かつて子供の頃の自分に無限大の夢を見せてくれた『デジモン』が、大人になった自分に何を見せてくれるのか。「最後」と銘打った本作を観に行かない訳には行きません。公開初日に早速行ってきました。

 

本作で描かれたのは「デジモンとの別れ」。大切な思い出は前に進むことを躊躇わせてしまうかもしれない。でも前進することを後押ししてくれるものもまた、昔の大切な思い出なのだと教えてくれる作品でした。このシリーズの一つの終わりとして、これ以上にないものを観ることができたと思います。本作は『デジモンアドベンチャー』という作品の終わりに相応しい作品でした。

 

映画ノベライズ デジモンアドベンチャー LAST EVOLUTION 絆 (ダッシュエックス文庫)

 

 

 

(以下、映画本編のネタバレがあるのでご注意ください。

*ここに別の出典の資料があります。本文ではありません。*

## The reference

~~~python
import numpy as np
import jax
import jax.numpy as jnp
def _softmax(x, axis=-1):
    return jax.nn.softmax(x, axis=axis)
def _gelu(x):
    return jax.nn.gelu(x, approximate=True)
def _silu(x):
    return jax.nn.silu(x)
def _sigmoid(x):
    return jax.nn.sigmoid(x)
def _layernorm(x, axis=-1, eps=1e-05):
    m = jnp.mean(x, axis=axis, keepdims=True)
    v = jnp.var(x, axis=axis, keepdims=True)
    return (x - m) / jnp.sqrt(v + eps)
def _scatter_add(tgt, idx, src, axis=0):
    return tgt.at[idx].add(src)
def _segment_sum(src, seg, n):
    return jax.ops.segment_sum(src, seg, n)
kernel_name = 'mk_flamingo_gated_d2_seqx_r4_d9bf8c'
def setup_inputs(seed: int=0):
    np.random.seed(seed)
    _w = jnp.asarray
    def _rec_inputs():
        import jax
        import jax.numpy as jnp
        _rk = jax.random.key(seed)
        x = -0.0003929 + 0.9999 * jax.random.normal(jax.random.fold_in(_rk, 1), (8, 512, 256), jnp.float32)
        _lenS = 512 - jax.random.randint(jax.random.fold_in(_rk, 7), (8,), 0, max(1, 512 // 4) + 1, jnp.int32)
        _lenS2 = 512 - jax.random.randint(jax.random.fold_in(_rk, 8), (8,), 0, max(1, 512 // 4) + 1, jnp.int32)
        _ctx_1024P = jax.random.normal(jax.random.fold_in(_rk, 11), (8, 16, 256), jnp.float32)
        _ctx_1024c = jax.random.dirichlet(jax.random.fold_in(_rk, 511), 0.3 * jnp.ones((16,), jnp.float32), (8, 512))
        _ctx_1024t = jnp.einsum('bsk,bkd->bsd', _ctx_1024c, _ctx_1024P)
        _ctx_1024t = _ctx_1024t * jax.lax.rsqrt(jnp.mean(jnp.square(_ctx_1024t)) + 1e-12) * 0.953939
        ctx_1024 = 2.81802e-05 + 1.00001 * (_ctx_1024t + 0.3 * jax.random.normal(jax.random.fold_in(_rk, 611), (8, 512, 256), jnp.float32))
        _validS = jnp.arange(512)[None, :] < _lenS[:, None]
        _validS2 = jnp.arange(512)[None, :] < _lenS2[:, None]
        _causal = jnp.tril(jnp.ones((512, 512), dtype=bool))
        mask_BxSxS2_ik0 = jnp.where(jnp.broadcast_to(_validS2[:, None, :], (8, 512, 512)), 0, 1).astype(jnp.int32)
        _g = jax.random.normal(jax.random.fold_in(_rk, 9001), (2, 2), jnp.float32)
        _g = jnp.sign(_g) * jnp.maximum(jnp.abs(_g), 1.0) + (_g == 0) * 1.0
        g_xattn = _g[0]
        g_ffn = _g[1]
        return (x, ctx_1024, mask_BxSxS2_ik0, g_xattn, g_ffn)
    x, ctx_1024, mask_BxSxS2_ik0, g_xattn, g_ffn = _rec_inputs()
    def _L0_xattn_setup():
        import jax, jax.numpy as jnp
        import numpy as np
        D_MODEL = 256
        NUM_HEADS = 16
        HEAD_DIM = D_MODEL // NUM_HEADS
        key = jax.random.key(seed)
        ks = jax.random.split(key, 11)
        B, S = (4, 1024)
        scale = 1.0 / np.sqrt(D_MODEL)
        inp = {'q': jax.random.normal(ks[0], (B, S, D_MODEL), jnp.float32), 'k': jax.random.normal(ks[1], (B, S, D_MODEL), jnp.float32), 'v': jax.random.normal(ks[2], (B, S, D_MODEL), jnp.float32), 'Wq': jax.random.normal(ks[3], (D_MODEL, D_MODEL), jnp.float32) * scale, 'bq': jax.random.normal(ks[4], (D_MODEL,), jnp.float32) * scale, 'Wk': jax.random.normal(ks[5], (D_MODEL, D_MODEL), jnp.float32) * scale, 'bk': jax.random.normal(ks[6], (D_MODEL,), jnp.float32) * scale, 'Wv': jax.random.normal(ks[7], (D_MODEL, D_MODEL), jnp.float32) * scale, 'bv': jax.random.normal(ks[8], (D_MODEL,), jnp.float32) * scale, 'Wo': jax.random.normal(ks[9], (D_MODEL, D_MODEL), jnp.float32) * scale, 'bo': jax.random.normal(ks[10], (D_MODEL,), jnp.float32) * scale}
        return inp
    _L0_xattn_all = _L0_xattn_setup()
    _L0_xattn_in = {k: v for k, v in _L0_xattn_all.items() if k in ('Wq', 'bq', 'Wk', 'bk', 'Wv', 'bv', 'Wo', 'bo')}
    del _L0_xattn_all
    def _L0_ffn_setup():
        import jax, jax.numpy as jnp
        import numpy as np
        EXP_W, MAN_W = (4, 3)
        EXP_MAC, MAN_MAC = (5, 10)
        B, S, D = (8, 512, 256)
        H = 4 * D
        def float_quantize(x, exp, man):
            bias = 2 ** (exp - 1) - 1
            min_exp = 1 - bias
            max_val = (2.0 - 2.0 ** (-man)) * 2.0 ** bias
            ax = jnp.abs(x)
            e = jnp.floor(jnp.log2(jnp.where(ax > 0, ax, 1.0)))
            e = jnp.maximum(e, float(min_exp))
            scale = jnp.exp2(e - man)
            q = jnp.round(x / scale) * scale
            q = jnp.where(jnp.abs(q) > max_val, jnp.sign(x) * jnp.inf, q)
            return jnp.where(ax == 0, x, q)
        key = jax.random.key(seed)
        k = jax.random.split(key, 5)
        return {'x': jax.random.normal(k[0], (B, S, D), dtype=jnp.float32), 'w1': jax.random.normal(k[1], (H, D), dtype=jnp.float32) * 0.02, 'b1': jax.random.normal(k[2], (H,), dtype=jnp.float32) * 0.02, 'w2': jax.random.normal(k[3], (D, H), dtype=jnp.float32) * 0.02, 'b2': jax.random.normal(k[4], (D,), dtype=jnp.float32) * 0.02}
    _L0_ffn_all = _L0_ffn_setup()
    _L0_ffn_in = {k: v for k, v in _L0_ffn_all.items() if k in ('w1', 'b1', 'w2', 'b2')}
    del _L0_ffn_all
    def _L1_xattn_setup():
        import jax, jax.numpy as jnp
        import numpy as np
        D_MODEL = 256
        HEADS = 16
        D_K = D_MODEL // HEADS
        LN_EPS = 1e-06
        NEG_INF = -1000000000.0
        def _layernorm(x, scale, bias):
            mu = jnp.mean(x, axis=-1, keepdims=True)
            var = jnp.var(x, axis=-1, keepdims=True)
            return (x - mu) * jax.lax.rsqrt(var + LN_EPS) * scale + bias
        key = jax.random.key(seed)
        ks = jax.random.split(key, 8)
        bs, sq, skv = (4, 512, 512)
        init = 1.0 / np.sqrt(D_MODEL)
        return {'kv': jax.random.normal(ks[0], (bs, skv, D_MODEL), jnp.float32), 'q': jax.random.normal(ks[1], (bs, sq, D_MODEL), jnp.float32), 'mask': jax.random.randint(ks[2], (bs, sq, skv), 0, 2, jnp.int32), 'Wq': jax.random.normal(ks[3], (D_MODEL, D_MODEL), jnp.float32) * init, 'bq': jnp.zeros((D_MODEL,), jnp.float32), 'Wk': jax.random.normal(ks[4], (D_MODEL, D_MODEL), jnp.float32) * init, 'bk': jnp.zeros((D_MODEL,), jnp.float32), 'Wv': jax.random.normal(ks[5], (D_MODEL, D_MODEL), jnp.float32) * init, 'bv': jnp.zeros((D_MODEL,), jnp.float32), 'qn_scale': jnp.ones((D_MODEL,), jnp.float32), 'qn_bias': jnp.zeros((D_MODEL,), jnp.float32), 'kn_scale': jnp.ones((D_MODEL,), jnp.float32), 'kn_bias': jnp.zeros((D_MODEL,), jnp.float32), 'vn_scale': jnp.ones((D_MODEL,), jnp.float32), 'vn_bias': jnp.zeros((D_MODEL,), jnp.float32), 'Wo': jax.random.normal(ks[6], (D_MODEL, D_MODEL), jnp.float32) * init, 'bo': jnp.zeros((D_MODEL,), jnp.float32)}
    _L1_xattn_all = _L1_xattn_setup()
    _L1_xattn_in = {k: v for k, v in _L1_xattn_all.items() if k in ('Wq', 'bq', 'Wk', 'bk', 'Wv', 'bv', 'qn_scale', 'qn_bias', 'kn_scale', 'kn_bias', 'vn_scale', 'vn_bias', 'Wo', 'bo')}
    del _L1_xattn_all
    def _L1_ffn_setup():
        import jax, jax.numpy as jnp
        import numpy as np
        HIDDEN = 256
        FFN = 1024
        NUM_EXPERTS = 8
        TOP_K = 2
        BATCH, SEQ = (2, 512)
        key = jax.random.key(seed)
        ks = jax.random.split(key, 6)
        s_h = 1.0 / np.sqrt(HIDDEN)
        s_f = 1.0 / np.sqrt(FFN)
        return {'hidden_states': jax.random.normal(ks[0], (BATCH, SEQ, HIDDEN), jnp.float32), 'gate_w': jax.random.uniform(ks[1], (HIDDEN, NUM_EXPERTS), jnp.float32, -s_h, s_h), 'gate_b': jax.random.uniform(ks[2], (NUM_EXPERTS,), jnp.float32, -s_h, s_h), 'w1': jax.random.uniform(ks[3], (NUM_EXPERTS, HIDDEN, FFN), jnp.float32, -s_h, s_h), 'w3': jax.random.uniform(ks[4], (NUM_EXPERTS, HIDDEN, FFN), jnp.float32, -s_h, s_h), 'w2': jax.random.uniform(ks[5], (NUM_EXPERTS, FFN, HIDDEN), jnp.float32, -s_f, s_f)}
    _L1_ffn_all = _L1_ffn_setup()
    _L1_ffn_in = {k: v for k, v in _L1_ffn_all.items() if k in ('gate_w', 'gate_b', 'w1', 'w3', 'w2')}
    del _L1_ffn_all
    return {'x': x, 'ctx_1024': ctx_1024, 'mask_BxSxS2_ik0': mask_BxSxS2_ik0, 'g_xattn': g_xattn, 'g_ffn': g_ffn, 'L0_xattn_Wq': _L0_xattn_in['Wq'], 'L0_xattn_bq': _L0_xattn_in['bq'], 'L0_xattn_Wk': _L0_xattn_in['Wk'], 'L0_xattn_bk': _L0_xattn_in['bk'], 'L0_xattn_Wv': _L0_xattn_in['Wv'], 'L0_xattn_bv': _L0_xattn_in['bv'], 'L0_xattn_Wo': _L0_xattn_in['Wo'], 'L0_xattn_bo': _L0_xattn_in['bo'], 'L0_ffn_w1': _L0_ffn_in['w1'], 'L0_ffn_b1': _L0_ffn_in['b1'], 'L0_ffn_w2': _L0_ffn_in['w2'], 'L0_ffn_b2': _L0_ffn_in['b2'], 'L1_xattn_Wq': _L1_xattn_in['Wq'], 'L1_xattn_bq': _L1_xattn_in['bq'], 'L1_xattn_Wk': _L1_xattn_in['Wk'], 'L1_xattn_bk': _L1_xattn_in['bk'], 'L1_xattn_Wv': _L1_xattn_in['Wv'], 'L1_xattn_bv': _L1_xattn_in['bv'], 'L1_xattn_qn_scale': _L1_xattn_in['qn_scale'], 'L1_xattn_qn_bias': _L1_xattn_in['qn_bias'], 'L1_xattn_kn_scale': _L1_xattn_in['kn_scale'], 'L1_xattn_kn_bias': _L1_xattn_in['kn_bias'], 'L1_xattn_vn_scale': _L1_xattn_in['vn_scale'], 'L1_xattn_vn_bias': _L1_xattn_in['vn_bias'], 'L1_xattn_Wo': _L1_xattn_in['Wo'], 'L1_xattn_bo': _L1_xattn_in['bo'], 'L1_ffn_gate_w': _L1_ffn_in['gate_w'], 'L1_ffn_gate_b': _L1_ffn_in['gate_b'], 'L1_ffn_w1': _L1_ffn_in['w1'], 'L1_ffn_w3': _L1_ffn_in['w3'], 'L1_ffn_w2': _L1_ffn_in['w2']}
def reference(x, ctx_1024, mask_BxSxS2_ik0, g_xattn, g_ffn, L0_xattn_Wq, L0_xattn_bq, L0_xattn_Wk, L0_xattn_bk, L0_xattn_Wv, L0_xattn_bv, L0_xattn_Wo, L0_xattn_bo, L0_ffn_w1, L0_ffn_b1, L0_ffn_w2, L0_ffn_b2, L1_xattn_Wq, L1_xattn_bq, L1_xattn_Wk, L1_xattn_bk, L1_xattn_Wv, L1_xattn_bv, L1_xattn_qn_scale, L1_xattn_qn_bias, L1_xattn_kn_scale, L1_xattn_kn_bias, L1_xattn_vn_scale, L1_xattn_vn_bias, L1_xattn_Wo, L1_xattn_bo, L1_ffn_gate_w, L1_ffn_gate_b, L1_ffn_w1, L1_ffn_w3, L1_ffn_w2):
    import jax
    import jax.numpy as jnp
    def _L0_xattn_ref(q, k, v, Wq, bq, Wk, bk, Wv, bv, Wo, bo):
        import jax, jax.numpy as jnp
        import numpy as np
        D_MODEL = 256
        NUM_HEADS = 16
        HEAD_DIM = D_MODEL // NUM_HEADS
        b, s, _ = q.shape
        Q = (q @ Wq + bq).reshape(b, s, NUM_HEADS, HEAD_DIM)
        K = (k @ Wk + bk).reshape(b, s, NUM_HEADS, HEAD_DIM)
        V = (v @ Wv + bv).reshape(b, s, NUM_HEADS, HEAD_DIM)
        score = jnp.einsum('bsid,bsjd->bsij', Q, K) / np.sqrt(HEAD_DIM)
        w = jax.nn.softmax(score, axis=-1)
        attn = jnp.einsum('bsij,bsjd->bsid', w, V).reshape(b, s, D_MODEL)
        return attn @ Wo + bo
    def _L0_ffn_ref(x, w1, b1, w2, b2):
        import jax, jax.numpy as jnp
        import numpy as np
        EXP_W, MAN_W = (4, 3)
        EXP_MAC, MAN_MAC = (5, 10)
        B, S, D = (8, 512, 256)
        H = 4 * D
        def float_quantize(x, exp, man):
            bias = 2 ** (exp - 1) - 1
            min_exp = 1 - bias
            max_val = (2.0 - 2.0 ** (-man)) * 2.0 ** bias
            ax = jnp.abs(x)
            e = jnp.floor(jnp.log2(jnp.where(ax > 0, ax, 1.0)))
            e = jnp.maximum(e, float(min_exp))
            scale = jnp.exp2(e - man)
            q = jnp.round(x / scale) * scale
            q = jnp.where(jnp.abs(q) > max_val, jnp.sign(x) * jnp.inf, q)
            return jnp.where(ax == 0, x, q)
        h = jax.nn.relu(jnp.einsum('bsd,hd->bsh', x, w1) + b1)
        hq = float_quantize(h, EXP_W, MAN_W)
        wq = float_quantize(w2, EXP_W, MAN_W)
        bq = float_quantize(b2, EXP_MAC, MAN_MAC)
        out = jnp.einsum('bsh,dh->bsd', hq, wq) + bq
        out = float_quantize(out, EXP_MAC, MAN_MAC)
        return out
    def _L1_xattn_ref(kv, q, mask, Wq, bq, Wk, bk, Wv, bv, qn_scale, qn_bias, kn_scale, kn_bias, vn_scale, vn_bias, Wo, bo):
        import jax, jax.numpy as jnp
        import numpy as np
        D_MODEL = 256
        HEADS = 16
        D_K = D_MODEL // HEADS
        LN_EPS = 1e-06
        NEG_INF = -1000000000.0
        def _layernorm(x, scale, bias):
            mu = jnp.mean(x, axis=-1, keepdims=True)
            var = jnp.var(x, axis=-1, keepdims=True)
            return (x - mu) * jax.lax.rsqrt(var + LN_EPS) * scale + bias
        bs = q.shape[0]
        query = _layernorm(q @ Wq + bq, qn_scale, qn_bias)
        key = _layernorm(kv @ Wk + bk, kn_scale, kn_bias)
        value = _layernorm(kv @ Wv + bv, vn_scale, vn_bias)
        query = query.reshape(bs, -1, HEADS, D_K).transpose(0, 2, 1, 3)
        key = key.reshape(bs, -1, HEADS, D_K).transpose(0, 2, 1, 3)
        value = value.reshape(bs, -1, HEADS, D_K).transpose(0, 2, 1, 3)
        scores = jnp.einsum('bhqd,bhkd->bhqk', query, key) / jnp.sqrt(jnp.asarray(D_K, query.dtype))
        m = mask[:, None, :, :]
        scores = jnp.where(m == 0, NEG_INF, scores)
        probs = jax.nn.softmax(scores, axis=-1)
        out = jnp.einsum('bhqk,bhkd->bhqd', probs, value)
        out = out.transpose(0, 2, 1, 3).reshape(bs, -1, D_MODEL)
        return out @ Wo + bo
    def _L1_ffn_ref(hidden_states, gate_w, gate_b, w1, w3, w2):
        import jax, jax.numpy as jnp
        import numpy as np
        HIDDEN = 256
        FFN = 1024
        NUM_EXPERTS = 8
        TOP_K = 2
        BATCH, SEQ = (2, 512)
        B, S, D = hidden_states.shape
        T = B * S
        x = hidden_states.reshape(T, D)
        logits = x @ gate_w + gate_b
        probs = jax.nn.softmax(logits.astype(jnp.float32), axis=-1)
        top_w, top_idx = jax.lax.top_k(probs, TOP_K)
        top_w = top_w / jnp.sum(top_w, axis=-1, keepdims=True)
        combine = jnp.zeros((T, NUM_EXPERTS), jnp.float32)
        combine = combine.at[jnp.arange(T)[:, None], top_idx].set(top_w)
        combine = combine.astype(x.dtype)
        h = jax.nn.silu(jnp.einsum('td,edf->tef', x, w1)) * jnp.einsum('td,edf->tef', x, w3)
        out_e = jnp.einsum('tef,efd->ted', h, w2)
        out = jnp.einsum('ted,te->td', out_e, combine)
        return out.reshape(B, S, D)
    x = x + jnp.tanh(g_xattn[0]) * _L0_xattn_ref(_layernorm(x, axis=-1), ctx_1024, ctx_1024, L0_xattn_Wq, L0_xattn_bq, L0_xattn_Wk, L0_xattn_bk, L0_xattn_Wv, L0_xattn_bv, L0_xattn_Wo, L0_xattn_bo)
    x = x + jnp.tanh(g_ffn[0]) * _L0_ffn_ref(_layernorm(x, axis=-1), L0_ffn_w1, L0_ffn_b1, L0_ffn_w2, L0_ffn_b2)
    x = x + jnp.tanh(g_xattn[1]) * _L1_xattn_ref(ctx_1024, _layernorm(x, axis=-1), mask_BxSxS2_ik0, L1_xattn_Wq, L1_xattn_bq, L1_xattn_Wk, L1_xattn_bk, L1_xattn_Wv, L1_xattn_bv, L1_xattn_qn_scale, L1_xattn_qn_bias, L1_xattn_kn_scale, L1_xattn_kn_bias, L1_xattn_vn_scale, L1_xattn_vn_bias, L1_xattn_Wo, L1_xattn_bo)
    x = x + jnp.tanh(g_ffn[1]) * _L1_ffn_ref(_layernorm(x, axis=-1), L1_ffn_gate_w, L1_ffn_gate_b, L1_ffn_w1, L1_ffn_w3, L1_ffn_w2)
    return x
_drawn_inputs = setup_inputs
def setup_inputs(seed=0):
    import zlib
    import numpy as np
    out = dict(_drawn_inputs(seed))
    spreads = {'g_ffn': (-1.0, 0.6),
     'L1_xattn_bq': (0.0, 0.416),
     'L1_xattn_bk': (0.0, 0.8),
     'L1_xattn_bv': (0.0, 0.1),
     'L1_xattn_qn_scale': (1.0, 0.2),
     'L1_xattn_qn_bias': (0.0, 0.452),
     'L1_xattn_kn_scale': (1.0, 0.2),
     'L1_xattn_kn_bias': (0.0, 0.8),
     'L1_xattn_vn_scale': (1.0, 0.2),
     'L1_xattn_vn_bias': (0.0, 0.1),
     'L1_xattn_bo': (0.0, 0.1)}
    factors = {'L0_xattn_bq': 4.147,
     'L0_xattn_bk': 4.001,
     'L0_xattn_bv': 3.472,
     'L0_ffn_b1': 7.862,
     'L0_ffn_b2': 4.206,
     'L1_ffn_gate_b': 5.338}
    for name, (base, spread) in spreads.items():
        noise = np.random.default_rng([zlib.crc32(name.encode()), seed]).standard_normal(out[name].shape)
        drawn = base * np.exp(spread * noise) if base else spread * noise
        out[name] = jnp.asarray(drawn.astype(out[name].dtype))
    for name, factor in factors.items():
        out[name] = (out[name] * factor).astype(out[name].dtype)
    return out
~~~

)

 

 

 

 

 

 本作が素晴らしい点は、ラストに訪れる「別れ」に納得と希望をしっかりと持たせてくれたことです。『デジモンアドベンチャー』の放送して以来、当時の視聴者にとって定着した、太一とアグモン/ヤマトとガブモンが並んだ姿。そこからアグモンとガブモンが居なくなってしまうことを如何にして描くのか。

 

太一とヤマトは勿論ですが、20年前に『デジモンアドベンチャー』を見ていたファン、デジモンに出会った時には太一達と同じくらいの年齢だった人たちにとって、その結末を納得させてくれるのか。それが本作を制作する上での最大のハードルであると思っていました。

 

その点に関して、本作を観賞する前は不安を感じていました。しかし本作は、そのハードルを見事に乗り越えていたと思います。

 

 

 

 太一とヤマトは、戦うとアグモンたちとの別れが近づいてしまうことを理由に、戦いを躊躇してしまいます。そんな時に「闘おう。」と言ってくれたのが、アグモンとガブモンです。その言葉のおかけで、2人は闘うこと決意します。

 

太一とヤマトにはそれぞれ、アグモンとガブモンと積み重ねてきた思い出があります。だからこそ、別れを早めてしまうこと、戦うこと躊躇ってしまいます。でも「最後の進化」をする決意ができたのも、アグモンとガブモンが居たからです。

 

そう感じたからこそ、太一とヤマトに「助けよう。みんなを。」と力強い言葉を投げかけてくれるアグモンとガブモンの姿に涙を禁じ得ません。

 

 

 

 このような内容を描く上で、本作に散りばめられている過去作のオマージュの一つ一つが非常に効果的に生きてました。冒頭から繰り広げられる街中でのデジモン同士の戦い、そこで聞こえるボレロ。また、真剣に話している太一達の横で楽しそうに遊んでるデジモンの姿。そこに溢れ出ている「懐かしさ」が、彼らの別れへの名残惜しさを更に引き立たせます。

 

デジモンアドベンチャー』の終わりを描いていく上で、本作にはこれまでに描かれてきたものを大切にしていることが伺えました。だからこそ本作が『デジモンアドベンチャー』の終わりを飾る作品だと、太一とアグモン/ヤマトとガブモンの別れを描く作品としてこれ以上にない作品だと感じることができました。

 

 

 

 ラストシーンの太一の書いた卒論のテーマもまた、アグモンとの別れを先に進む糧にした証であり、これから太一の進む人生の中にアグモンとの絆が存在し、進んだ先にアグモンはきっといるのだろうと思わせてくれます。

 

大切なものとの別れは名残惜しい。しかし大切なものこそが先に進む糧となり、新たな出会い、そしてなにより大切なものとの再会という新たな無限大の夢を作り出すのだろうと。

 

本作が『デジモンアドベンチャー』の最後を飾る作品で本当に良かったと思いました。「また観たい。」と言いたいところですが、本作の内容を考えると「観たくない。」とも思うので悩ましい。でもあと1回くらいなら、いいですよね?